On the famous obelisk of Shalmaneser III, we see Jehu, the king of Israel, bowing before the king of Assyria. Neither Jehu, the Assyrians, nor the Israelites are wearing pants. If everyone was wearing robes, what was the reason for “A woman shall not wear a man’s garment, nor shall a man put on a woman’s cloak, for whoever does these things is an abomination to the Lord your God”?

The word “abomination” occurs 117 times in the Old Testament. In the majority of cases, “abomination” is used to describe the behaviors associated with pagan, idolatrous practices that are abhorrent to God. Here’s one example: “When you come into the land that the Lord your God is giving you, you shall not learn to follow the abominable practices of those nations” (Deut 18:9). OK, so we’re dealing with pagan practices.

Once again archaeology comes into play. The Canaanites were known for building “high places” to their gods, Baal and Asherah. These “high places” had an altar with rooms around it for “male cult prostitutes” (1 Kings 14:24; 15:12; 22:46; 2 Kings 23:7) and “female cult prostitutes” (Hosea 4:14). Canaanite literature confirms that cultic prostitutes engaged in sexual acts with participants at the “high places” in order to elicit a response from Baal.

These cult prostitutes wore special garments that identified with Baal and Asherah—garments that would often disguise their gender. In 2 Kings 10:22, Jehu “said to him who was in charge of the wardrobe, ‘Bring out the vestments for all the worshipers of Baal.’” Worshippers of Baal wore clothes that identified them as worshippers of Baal. At one point, the Israelite women were even sewing the special garments. Josiah “broke down the houses of the male cult prostitutes who were in the house of the Lord where the women wove hangings for the Asherah” (2 Kings 23:7). The exchange of gender roles in pagan cults was not uncommon in the Ancient Near East.
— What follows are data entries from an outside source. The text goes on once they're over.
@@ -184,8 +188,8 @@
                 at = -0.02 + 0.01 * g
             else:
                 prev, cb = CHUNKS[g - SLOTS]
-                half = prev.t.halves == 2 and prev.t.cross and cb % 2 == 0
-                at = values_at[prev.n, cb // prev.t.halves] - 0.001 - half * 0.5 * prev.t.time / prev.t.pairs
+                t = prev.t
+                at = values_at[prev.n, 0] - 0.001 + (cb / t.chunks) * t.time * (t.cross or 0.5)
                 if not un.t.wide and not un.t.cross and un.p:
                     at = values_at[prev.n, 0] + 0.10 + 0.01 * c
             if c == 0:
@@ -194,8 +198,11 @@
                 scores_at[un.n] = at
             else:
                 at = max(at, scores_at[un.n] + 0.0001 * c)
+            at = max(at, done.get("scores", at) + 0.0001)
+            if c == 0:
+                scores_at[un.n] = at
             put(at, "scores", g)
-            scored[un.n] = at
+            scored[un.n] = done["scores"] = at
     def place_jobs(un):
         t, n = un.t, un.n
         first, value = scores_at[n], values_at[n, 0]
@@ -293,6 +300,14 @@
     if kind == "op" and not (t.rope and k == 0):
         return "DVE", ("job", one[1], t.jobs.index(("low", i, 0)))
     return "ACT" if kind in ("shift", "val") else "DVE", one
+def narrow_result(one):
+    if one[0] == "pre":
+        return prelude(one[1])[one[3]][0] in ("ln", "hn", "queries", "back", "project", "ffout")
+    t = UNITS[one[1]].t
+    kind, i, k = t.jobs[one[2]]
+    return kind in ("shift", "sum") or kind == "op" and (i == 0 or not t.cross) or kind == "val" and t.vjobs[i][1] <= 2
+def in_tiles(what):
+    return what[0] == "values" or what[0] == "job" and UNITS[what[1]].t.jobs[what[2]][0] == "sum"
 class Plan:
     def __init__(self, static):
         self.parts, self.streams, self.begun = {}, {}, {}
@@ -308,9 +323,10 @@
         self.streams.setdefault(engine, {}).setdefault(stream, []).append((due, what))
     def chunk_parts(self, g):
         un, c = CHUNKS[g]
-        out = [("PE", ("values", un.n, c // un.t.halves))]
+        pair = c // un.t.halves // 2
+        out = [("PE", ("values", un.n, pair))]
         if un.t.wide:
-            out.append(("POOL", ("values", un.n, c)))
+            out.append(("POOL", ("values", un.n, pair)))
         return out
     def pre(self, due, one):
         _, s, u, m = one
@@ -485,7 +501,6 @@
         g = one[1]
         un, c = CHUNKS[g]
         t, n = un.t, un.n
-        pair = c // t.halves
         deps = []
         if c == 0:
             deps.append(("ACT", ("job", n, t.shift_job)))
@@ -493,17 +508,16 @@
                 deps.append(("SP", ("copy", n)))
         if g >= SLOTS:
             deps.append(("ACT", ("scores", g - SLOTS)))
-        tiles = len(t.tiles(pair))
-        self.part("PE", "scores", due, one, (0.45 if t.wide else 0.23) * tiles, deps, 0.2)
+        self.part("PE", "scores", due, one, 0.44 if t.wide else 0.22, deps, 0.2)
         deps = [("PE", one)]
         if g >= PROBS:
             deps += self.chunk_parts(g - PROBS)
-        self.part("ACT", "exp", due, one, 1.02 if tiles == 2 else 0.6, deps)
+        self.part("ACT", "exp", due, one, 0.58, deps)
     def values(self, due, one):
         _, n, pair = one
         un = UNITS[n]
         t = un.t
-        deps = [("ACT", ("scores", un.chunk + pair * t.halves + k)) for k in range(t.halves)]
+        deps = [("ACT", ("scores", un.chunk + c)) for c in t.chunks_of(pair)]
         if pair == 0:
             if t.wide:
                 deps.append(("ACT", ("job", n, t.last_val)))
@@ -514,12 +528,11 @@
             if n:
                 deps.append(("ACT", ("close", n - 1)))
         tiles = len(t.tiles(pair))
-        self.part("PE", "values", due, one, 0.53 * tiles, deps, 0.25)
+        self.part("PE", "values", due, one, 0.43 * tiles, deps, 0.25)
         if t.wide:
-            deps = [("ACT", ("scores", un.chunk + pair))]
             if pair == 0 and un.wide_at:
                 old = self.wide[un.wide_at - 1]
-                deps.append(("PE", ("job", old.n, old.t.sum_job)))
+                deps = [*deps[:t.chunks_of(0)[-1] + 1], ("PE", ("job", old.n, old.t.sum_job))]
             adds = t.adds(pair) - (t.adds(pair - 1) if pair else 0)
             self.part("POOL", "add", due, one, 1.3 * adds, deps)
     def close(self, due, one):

Deuteronomy 22:5 has nothing to do with “who wears the pants”! It’s really about idolatry. Idolatry always distorts God’s image, creating confusion for God’s image bearers. Instead of reflecting God’s image, idols can only reflect a confused, broken, distorted image. We must help each other to follow Jesus! Everyone is created in God’s image and deserves dignity and respect—no matter what identity issues they are facing. The good news of the gospel is that all of us are equally invited to be met and transformed by God’s tender loving grace in Christ Jesus.